Low levels of antibodies against E. coli and mycobacterial 65kDa heat shock proteins in patients with inflammatory bowel disease.

Inflamm Res

3rd Department of Internal Medicine, Faculty of Medicine, Semmelweis University, Kútvölgyi út 4, 1125, Budapest, Hungary.

Published: October 2004

Objective And Design: The aim of the present study was to support and extend our initial observation, where we found low levels of antibodies against mycobacterial 65kD heat shock proteins in patients with inflammatory bowel disease (IBD). For this purpose we tested a new group of 124 patients with IBD, and beside measuring antibodies to Mycobacterium bovis 65kD heat shock protein (Hsp65) and human 60kD heat shock protein (Hsp60) as described previously, we also determined IgG antibody levels to Hsp65 from E. coli, called GroEL.

Patients And Control Subjects: seventy-four patients with Crohn's disease (CD) (30 males, 44 females, 33 (27-45) years old, median (interquartile range)) and 50 patients with ulcerative colitis (UC) (22 males, 28 females, 38 (30-50) years old) were involved in the study. 110 healthy subjects (34 males, 76 females, 47 (37-53) years old) served as controls. Study subjects were consecutive patients referred to an IBD center for complex treatment of the disease. Methods and statistical analysis: The amounts of IgG-type antibodies reacting with proteins of the chaperonin 60 family were assessed by ELISA. Since the antibody levels to heat-shock proteins as variables were not normally distributed, non-parametric Mann-Whitney test and Dunn post hoc test were used for group comparisons.

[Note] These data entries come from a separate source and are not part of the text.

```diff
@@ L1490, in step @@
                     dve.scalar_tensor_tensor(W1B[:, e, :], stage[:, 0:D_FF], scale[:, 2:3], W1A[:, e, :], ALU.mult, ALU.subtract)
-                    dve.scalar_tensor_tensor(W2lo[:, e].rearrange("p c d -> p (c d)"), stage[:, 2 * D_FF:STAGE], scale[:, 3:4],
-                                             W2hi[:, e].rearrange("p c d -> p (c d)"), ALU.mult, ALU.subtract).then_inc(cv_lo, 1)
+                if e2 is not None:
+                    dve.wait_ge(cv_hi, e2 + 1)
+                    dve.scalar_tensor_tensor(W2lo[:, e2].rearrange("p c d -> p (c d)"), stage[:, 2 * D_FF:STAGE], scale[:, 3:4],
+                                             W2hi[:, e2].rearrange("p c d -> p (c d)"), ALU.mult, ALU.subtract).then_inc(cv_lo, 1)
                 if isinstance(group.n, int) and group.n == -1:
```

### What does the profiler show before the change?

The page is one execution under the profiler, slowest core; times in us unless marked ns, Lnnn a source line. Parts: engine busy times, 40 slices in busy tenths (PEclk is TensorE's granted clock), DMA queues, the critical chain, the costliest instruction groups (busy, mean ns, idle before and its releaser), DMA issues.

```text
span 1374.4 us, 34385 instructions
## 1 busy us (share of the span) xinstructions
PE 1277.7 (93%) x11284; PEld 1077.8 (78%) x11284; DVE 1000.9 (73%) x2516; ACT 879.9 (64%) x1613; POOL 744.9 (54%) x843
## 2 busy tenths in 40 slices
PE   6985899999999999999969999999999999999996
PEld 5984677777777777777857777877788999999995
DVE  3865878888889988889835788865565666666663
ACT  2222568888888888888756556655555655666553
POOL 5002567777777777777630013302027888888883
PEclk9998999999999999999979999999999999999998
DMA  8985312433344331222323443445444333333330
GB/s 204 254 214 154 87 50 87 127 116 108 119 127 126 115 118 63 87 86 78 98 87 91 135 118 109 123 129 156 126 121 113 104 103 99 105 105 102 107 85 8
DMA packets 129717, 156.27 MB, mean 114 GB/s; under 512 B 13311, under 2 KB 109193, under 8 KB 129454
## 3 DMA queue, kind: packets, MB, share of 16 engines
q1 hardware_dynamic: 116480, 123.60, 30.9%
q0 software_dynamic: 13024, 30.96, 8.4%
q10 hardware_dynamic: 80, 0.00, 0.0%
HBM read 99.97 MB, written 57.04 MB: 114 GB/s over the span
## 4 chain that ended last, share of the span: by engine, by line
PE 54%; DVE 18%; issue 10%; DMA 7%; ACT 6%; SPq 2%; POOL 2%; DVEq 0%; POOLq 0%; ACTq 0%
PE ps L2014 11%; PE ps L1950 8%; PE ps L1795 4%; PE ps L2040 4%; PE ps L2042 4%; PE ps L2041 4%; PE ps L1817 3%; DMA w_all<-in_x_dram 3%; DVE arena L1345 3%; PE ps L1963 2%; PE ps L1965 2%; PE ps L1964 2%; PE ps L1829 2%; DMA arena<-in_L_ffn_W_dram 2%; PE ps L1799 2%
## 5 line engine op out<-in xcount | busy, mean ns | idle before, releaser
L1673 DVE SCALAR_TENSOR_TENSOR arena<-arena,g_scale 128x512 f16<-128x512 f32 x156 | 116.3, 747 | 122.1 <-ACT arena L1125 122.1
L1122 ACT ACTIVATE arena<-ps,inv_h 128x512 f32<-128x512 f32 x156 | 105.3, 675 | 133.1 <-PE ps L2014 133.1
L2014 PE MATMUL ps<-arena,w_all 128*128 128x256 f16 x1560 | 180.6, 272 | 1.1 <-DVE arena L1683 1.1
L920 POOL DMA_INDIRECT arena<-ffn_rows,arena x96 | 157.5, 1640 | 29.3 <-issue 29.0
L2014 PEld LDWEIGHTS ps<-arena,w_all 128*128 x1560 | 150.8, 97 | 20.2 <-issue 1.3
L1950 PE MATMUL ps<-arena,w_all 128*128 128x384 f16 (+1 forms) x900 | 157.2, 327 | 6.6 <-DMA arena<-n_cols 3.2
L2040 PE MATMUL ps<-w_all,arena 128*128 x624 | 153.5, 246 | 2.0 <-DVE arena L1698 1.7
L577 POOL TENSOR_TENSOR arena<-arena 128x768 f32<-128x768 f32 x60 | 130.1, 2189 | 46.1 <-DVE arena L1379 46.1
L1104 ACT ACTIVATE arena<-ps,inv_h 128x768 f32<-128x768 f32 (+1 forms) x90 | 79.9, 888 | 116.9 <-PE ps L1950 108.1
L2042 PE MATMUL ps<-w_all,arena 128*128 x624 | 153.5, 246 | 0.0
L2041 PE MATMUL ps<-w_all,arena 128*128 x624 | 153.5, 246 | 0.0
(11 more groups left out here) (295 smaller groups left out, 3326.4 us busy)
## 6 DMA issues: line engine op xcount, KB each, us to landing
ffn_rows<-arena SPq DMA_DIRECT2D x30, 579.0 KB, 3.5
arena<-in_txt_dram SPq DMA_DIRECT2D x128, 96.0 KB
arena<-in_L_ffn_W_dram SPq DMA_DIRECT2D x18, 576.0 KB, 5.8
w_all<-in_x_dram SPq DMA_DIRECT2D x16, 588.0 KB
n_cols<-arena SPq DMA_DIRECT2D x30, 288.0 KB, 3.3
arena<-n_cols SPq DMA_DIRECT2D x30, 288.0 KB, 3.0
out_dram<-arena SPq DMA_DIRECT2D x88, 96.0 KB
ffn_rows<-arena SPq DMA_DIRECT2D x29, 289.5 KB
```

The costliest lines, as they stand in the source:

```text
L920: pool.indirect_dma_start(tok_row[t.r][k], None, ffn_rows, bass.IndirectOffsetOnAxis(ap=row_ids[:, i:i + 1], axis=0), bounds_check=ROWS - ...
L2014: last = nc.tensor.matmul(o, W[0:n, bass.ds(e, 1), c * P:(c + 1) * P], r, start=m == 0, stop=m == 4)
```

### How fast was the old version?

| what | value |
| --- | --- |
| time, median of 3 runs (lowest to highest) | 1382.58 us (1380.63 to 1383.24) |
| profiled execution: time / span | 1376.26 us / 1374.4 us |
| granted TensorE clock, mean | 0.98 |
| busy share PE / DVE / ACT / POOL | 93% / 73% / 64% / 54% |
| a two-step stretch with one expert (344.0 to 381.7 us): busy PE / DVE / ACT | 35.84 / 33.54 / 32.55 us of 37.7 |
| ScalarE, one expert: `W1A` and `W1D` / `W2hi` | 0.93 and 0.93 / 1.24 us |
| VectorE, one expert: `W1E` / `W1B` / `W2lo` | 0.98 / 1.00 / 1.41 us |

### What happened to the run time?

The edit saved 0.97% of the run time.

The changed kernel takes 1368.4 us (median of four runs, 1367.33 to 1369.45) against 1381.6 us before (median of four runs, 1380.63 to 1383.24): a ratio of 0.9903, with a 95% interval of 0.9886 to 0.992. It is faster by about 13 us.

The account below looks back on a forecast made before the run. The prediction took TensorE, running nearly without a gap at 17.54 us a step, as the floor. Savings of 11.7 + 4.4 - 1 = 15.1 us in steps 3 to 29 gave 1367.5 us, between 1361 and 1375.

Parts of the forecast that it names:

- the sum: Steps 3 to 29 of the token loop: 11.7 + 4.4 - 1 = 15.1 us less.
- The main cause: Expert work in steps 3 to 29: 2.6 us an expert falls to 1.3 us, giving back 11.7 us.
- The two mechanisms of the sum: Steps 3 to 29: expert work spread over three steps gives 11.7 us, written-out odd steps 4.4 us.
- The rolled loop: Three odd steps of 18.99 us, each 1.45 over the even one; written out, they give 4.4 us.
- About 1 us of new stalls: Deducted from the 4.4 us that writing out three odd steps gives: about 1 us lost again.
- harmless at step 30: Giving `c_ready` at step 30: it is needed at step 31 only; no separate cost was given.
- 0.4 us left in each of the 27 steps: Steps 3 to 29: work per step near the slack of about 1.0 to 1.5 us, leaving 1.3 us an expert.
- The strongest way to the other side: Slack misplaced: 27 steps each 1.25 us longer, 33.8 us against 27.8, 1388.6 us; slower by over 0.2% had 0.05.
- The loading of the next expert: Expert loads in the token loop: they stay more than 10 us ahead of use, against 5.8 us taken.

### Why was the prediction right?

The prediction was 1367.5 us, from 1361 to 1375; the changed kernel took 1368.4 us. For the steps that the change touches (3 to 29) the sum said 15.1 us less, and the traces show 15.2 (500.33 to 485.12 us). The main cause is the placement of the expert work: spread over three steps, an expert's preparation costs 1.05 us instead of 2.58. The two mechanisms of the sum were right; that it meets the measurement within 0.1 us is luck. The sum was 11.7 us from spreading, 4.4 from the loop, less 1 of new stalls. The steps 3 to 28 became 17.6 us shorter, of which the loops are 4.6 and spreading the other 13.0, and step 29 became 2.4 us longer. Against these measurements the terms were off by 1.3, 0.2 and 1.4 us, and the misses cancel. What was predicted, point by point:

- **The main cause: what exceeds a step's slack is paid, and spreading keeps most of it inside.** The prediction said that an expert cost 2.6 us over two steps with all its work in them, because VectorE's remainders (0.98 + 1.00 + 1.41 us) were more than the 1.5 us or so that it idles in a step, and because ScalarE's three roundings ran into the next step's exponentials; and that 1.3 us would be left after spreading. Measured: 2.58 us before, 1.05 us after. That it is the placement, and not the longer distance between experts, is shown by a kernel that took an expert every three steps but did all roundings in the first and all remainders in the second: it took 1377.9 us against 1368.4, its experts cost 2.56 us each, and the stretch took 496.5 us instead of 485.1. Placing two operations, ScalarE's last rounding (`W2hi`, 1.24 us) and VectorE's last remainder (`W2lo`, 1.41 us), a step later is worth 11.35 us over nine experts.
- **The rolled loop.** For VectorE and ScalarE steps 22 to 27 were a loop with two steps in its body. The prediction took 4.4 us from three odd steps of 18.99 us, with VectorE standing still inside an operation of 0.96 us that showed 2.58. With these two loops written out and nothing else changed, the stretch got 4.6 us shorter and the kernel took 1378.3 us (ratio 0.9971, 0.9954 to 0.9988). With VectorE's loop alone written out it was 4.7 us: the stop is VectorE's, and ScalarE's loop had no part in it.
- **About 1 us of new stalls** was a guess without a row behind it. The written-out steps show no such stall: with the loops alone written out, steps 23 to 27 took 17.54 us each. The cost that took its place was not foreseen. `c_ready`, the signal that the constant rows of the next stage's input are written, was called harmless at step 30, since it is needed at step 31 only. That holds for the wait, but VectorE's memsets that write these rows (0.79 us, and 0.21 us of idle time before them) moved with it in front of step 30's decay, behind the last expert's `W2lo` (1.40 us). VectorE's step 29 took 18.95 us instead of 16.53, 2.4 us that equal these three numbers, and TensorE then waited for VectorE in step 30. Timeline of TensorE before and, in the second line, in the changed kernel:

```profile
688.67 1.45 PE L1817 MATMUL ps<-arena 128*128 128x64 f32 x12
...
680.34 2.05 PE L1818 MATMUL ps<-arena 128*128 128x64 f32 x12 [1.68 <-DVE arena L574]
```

Results: Median levels of anti-GroEL (7,5 (3,5-18,3)) and anti-Hsp65 (4,8 (2,1-7,85)) were significantly (GroEL p = 0,008; and Hsp65 p < 0,001) lower in the IBD patients than in the healthy subjects (GroEL: 10,0 (5,4-31,0); Hsp65: 7,04 (4,66-12,77)). However this difference was found to be restricted to the CD patients (GroEL: 7,5 (3,7-14,2); p < 0,05; Hsp65: 4,35 (1,90-6,94); p < 0,001). We did not find difference in the concentration of anti-human Hsp60 IgG levels between patients (Hsp60: 45,5 (24,9-69,0)) and healthy controls (38,4 (21,6-69,4). Regarding the serum concentrations of each antibody tested there was no significant difference between the active and inactive stage of disease.

Conclusion: Our present findings support conclusion of our previous work, antibody levels not only for Mycobacterium bovis hsp65 but for E. coli GroEl were found to be decreased as well. In contrast no changes in the concentrations of human anti-hsp60 antibodies were observed. These findings indicate that production of antibodies to 65 kDa bacterial heat shock proteins is selectively impaired in IBD.